What sort of world do we want to create? We must continue to fight for the protection of our planet; a fair distribution of wealth; the eradication of poverty; an end to war; access for all to good healthcare, education and housing; and the safeguarding of all life born and unborn. Maybe then the fair and peaceful world I and millions long for will become a reality.

DR Fulton Larne, Northern Ireland


Defend humanity

In your March issue (NI 510), a crucial connection goes begging: that between your major feature on black liberation movements, and the short report earlier in the issue on deaths in UK immigrant prisons (mainly by suicide).

With shockingly little resistance, ‘immigration’ has become a highly effective proxy for old-style racism. Immigrant prisons (and the massive, global border control industry that has mushroomed in the past 20 years) are there overwhelmingly to incarcerate and disrupt the lives of black and brown people – and we all know this.

Every intensification of anti-immigrant law has been the easily won fruit of little waves of well-reported violence against blacks and Asians by tiny far-right groups, always accompanied by a drum beat of anti-immigrant lies in the rightwing media. Meanwhile, the political establishment and supposedly ‘liberal’ media seem to seek almost any excuse not to confront these developments squarely. For example, the BBC has never, to my knowledge, given air-time to anyone arguing against border controls – despite wide apparent support for the idea of free movement in the population at large: a YouGov poll in 2011 found a 54 per cent majority in favour of free movement. And as many campaigners can verify, this is a view shared by many politicians and campaigners, but only in private; almost never in public.

The glaring obscenity running through Immigration Control, is that nobody knows, or ever has known, why immigrants per se need to be controlled at all, still less, punished or killed.

Endless reports and studies have failed to produce any evidence that immigrants as such do any harm. Even the anti-immigrant pressure group Migration Watch admitted once that migrants were net contributors to the economy (but only by ‘about a Mars bar per person per week’). The real damage, they concluded, was that migrants undermined our cultural values and social cohesion – a conveniently vague concept, which might be usefully applied to the socio-cultural gulf between rich and poor in Britain or the US. (Curious coincidence: anti-immigrant rhetoric is shrillest where these wealth gaps are greatest).

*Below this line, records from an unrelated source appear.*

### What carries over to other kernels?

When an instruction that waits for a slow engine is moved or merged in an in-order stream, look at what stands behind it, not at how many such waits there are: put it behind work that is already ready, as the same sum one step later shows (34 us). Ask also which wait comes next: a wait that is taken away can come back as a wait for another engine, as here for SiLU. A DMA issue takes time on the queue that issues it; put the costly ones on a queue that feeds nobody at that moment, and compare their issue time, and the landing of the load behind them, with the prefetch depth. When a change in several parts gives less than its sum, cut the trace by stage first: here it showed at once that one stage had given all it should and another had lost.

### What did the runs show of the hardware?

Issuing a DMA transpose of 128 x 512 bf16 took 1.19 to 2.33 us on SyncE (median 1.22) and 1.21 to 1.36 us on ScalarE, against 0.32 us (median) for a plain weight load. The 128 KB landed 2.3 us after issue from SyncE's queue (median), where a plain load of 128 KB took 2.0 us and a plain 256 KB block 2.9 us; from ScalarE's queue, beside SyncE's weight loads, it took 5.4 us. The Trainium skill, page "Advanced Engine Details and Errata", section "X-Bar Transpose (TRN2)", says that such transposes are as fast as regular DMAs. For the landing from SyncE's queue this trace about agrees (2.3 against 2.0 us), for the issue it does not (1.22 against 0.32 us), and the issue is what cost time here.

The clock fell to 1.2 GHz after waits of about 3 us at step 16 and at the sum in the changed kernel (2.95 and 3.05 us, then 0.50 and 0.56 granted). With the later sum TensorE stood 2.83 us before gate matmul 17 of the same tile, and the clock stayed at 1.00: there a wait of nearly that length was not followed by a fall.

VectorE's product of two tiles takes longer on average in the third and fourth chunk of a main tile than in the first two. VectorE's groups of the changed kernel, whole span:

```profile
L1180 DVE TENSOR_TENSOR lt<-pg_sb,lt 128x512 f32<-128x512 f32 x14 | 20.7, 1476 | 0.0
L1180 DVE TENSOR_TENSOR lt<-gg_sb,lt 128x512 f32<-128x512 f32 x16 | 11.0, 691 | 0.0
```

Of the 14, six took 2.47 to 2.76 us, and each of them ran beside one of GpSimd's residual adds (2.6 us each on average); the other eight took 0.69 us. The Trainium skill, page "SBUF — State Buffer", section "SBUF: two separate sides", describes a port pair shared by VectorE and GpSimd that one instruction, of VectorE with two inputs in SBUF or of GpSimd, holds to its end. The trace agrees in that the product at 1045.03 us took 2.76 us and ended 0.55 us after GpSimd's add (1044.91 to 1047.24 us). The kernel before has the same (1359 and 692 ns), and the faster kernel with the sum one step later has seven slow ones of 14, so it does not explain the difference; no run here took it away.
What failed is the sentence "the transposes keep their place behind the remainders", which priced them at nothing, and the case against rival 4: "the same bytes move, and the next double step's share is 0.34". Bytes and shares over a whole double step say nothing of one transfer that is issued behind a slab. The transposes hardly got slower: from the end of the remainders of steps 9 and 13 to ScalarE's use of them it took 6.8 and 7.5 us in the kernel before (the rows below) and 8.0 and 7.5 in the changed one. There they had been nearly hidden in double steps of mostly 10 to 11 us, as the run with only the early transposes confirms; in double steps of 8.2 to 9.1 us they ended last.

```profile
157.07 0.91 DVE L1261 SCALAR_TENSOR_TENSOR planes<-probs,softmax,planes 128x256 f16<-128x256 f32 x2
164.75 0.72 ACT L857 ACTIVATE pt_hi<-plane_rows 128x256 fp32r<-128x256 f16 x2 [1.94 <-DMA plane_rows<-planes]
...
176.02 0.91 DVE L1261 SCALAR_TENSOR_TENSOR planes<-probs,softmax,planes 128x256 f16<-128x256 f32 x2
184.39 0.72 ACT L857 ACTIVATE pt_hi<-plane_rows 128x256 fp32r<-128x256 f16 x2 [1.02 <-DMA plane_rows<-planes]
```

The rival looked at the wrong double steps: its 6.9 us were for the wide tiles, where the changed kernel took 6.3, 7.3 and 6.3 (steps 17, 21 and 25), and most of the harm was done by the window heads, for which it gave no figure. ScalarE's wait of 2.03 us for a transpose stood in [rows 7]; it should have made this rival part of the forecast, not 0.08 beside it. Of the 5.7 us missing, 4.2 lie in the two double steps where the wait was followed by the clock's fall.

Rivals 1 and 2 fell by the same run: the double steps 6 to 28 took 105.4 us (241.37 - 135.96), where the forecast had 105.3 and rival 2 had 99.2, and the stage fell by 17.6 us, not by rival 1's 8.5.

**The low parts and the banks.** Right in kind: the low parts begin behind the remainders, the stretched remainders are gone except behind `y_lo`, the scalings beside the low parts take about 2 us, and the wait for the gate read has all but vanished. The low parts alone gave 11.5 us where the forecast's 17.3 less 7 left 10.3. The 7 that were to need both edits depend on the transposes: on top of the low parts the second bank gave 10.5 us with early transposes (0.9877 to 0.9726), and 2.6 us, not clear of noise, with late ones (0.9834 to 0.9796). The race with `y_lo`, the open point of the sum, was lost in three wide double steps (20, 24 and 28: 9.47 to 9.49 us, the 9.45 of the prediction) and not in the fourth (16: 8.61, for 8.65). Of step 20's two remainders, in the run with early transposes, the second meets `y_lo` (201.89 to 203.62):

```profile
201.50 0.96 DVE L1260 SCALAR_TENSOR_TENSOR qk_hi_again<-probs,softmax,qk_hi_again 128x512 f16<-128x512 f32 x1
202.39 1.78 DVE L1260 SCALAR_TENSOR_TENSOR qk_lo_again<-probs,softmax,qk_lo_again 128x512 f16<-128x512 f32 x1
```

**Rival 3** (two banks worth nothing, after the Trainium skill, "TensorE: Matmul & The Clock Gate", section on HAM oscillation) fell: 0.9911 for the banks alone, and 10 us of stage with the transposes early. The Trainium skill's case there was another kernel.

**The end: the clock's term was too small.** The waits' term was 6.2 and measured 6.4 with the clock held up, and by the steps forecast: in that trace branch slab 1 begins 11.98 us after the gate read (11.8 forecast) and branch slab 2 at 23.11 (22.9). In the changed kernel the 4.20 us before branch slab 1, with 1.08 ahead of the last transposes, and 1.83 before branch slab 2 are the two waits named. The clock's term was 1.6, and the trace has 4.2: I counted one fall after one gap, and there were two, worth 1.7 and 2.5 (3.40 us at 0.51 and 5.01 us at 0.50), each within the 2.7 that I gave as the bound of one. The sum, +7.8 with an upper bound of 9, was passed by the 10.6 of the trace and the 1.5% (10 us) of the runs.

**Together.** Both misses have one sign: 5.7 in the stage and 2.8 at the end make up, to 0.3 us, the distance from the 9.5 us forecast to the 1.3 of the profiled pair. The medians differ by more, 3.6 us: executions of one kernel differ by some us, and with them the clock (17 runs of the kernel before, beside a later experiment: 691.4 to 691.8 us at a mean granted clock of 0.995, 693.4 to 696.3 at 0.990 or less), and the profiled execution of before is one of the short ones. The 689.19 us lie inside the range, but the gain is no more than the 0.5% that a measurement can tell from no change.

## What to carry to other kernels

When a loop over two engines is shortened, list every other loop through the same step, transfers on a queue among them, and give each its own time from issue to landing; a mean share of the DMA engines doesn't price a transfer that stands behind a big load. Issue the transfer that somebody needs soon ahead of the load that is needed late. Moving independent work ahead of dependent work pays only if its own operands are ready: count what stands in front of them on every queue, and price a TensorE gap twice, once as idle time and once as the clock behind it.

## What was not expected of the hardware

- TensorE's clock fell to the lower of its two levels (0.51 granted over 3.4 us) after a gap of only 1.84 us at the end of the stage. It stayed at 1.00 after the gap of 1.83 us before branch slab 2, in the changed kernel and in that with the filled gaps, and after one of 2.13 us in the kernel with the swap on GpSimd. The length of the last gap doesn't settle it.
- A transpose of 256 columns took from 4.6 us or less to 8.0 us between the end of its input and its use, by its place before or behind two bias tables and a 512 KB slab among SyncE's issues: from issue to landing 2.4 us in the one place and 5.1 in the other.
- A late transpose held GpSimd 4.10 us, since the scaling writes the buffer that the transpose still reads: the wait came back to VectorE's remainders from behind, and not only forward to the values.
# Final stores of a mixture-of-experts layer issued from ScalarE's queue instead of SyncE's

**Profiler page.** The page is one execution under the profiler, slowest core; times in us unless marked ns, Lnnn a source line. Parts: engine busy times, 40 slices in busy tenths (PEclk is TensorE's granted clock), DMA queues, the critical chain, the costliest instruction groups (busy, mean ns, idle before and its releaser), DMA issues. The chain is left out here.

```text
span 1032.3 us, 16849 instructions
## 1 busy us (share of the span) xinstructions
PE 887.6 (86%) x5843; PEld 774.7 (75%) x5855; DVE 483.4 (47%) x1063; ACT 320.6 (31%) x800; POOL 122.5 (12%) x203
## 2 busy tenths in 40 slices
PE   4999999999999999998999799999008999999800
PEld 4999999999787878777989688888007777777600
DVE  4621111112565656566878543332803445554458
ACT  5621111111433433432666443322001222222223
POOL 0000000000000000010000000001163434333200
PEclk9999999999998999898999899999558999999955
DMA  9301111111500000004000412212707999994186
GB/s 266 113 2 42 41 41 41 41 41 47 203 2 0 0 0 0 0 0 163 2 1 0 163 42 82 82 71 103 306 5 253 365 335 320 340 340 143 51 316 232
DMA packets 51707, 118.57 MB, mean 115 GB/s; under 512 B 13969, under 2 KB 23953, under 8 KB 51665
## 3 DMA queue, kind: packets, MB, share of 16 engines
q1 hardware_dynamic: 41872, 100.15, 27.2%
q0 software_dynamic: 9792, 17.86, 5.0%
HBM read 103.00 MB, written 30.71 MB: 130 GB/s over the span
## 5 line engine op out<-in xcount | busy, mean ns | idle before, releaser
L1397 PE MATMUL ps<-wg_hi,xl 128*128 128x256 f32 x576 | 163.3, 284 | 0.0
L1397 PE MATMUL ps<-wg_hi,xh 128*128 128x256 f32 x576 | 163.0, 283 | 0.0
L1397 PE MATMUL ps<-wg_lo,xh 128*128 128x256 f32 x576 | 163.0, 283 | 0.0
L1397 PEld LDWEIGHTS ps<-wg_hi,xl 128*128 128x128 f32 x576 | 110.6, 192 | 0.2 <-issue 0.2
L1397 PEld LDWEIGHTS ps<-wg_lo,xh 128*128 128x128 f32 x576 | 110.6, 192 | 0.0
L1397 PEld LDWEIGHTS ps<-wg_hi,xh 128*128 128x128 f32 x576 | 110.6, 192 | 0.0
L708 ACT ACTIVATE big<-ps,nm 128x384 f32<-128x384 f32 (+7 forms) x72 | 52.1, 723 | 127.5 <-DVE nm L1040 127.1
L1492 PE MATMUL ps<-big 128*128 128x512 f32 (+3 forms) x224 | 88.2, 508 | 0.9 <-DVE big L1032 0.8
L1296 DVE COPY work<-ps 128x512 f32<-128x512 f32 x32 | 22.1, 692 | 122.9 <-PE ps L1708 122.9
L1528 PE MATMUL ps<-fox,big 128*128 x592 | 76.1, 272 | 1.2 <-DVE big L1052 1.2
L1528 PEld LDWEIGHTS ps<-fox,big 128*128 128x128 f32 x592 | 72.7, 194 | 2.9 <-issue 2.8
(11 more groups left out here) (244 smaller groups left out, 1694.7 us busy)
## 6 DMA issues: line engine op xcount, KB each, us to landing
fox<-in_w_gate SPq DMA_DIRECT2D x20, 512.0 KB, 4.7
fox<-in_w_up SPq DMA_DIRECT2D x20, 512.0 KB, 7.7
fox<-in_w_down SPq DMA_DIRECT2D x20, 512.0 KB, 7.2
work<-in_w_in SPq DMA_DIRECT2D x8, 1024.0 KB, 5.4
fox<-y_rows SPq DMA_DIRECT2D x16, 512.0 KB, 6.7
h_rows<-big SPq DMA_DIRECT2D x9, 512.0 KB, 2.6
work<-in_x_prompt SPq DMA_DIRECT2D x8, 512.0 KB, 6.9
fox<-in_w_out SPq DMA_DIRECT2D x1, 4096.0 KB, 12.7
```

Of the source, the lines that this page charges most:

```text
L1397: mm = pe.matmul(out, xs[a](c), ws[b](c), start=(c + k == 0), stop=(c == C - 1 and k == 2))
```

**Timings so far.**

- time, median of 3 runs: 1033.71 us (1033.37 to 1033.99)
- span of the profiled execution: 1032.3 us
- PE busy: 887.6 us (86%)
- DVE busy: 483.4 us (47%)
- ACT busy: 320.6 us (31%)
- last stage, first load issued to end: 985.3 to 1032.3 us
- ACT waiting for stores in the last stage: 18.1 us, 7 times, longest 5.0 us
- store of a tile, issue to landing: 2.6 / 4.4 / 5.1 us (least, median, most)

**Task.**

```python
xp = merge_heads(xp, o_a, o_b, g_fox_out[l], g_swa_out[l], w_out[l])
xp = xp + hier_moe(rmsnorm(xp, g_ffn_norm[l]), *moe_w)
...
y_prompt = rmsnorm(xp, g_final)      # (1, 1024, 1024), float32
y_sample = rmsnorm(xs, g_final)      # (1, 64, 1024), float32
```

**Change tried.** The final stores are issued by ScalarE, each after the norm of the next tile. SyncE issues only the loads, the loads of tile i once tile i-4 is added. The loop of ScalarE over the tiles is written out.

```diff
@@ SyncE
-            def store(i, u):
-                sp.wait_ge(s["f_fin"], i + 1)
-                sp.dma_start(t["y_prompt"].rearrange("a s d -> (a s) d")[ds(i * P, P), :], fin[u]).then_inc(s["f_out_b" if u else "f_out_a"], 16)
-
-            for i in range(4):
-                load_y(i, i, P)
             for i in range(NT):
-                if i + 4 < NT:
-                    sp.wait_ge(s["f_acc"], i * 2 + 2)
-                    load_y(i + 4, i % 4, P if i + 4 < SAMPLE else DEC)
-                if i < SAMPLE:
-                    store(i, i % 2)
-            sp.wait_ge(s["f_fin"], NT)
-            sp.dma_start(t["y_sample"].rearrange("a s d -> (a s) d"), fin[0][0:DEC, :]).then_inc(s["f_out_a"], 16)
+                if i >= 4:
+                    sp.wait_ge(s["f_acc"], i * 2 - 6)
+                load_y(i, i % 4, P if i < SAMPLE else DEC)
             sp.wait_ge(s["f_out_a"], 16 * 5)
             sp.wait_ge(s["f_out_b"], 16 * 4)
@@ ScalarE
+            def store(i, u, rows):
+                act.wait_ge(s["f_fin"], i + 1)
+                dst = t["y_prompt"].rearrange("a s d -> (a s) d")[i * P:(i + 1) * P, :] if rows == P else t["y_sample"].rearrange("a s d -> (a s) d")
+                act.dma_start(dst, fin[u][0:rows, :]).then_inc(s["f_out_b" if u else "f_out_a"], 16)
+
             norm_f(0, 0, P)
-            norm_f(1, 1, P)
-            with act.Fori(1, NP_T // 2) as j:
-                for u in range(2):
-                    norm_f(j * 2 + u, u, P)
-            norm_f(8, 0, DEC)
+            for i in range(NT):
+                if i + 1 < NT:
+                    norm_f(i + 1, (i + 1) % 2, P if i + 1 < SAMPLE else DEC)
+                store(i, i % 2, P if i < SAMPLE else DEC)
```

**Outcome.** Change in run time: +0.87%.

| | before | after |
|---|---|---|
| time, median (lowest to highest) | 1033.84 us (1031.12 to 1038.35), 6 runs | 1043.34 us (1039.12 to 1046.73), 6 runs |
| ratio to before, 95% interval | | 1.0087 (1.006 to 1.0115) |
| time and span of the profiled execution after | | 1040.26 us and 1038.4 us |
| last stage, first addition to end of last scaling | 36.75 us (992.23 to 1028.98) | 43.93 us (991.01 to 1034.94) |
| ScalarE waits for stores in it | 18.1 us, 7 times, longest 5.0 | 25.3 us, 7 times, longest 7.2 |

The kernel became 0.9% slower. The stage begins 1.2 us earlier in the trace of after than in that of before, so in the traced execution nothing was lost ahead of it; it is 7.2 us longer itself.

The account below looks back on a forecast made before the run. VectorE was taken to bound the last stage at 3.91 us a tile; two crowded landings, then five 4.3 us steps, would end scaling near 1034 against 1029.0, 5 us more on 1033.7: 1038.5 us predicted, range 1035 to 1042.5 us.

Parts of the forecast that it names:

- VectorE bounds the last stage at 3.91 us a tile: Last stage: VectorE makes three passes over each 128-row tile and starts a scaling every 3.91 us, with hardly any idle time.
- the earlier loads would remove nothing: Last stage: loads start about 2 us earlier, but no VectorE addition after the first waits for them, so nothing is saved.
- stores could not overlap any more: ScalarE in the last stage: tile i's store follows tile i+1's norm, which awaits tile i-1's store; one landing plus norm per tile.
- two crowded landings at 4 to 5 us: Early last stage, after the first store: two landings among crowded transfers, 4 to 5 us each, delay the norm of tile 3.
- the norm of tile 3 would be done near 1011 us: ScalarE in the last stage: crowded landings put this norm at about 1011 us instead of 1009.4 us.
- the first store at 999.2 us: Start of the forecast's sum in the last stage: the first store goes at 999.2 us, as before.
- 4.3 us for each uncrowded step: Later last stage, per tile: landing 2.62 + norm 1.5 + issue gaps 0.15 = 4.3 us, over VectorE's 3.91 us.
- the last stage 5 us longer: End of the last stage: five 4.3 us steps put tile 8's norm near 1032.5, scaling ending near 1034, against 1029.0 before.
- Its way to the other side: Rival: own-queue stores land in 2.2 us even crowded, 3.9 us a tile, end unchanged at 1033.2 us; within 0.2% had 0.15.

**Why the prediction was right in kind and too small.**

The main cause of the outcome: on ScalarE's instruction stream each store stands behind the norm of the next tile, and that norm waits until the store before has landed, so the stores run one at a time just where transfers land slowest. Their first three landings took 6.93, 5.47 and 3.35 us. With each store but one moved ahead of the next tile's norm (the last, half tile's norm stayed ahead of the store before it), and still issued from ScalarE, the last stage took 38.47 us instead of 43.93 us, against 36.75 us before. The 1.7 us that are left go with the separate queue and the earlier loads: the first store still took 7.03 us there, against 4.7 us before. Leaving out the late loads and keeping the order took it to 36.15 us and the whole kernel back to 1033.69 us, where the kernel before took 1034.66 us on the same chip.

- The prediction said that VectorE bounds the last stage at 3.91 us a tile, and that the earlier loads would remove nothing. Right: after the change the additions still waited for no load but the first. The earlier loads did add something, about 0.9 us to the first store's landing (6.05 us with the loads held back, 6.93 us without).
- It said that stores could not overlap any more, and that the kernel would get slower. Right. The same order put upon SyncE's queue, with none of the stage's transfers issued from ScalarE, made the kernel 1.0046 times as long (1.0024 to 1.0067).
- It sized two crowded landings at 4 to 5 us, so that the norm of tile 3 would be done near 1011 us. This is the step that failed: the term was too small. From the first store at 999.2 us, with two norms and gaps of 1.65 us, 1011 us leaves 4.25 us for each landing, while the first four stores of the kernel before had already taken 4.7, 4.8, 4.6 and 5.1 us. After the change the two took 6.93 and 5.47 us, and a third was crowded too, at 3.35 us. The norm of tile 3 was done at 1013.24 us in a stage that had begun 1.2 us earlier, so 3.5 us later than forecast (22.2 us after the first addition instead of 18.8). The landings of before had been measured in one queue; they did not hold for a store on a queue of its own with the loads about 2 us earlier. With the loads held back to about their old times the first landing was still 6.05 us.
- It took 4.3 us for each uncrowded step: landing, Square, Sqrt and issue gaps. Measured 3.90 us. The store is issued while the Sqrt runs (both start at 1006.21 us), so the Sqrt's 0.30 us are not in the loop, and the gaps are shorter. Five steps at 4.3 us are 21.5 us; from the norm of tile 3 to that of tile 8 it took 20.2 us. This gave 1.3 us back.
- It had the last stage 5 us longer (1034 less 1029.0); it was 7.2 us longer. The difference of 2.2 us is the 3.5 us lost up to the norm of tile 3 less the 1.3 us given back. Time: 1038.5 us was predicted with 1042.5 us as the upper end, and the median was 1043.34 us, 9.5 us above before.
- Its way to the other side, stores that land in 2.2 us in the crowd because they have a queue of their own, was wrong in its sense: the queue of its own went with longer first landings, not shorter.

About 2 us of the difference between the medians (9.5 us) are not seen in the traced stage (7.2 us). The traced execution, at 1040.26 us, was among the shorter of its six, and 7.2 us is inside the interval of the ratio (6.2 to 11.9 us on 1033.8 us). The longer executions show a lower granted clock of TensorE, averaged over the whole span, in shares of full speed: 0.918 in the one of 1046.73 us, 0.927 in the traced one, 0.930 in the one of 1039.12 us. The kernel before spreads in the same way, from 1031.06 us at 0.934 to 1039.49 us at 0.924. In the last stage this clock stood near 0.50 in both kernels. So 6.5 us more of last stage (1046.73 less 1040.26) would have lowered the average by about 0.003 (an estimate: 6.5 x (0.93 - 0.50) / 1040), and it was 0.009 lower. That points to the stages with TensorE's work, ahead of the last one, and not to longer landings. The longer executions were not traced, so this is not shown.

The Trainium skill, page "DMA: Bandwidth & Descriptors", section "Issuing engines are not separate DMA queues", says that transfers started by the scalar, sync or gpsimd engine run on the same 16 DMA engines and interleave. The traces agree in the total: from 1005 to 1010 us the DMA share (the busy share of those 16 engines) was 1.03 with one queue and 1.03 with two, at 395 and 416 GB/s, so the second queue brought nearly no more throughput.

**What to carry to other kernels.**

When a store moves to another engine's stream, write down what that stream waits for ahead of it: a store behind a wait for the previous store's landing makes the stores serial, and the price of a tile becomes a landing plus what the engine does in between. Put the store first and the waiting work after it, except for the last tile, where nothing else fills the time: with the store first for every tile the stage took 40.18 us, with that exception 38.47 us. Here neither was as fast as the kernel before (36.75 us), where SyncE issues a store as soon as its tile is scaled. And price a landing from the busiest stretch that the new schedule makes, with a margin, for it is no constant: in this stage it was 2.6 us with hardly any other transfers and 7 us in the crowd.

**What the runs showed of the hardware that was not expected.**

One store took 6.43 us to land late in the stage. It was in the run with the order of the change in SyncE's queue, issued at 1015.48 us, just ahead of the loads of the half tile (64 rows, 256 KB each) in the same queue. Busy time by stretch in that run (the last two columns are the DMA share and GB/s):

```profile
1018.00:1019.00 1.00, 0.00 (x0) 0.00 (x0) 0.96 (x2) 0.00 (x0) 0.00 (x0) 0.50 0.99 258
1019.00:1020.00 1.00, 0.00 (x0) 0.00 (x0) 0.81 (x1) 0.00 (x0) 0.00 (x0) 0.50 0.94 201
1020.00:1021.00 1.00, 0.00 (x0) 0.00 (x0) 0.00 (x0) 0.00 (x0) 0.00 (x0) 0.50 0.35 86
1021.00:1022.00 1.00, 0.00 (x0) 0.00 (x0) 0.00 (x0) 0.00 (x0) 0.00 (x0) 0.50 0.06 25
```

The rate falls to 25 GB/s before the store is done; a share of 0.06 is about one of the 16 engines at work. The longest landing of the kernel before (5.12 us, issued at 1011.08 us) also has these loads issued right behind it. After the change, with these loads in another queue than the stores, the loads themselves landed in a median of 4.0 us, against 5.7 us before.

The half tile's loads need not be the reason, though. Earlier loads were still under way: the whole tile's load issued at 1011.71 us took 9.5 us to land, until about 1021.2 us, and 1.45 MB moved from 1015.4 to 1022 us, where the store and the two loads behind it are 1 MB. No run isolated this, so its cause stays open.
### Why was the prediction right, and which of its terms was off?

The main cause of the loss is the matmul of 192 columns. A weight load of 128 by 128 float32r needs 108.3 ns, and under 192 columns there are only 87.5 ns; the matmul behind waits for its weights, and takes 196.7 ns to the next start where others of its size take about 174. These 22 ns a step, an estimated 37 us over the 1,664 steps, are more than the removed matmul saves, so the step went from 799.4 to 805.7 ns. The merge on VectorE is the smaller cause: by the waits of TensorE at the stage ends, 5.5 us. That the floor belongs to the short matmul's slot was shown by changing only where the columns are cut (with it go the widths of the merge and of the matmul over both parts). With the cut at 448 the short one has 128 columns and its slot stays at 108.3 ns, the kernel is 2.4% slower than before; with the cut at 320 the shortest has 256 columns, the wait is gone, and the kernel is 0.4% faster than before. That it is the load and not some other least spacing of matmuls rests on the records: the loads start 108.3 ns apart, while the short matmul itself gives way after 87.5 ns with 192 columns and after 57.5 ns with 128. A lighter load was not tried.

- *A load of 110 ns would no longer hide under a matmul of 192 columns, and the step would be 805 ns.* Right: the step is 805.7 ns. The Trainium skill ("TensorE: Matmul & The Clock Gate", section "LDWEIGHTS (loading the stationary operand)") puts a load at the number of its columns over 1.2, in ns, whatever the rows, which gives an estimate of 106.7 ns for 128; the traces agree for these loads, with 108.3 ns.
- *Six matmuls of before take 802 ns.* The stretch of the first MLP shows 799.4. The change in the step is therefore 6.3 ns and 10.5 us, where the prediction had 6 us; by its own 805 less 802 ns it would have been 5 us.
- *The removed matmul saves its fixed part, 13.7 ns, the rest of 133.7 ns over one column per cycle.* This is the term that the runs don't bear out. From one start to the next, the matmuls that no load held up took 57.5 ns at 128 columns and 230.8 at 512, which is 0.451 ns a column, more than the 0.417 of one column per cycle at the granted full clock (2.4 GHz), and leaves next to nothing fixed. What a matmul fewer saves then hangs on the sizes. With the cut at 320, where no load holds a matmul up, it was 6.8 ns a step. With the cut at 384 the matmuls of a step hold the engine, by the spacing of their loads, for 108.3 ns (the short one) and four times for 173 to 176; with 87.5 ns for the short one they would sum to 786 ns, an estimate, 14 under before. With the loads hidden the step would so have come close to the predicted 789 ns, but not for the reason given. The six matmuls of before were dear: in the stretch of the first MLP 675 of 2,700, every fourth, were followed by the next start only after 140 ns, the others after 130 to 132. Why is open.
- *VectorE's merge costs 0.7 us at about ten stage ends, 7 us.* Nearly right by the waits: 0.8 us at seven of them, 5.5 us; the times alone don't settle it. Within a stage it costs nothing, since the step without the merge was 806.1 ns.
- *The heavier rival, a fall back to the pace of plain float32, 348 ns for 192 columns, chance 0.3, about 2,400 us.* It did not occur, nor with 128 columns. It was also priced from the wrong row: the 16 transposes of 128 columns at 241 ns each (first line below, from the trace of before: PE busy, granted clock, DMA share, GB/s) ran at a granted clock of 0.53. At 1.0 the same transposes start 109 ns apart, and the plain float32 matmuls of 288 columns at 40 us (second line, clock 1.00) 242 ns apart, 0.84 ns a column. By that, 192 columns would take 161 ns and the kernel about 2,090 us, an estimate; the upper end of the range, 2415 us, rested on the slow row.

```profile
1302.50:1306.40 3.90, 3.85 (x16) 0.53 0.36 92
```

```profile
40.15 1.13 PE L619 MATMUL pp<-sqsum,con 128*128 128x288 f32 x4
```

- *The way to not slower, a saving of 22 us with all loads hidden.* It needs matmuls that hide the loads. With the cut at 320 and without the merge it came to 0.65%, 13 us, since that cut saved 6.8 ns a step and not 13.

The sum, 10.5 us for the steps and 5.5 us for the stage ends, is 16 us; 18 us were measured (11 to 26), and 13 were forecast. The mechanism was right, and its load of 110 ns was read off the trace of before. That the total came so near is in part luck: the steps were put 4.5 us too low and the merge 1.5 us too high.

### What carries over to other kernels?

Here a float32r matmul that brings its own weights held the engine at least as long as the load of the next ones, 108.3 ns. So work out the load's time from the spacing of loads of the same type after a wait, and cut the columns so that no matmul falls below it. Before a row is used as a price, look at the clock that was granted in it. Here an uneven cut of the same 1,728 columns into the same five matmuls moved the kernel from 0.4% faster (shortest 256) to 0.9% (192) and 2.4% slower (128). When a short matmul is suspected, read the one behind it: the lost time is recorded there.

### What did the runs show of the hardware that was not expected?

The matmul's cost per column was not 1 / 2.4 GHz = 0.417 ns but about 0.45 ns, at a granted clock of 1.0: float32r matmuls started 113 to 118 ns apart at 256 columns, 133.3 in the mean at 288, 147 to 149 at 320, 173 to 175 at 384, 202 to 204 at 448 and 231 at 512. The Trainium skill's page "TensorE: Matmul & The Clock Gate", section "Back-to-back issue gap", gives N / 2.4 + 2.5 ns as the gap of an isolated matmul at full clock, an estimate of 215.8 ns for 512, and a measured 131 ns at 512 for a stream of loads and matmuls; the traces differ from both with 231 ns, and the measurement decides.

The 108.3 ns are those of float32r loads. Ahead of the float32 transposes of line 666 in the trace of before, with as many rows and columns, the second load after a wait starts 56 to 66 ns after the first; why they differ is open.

Undeterred, governments of wealthy nations have gone obediently on the warpath, anxious to prove their ‘toughness’. Drownings and suicides are mere PR problems, too-easily accommodated by the grim ideology, drummed into people in the rich world since the 1970s, that ‘we must be cruel to be kind’.

Since Brexit, the viciousness of the anti-immigrant turn has become blatant, and spilled into more areas of life. The tendency has been nourished by supine media and politicians for too long, and we are all in danger of reaping the whirlwind. If ever it was high time for a politics that embraces and defends humanity, without qualification, that time has arrived.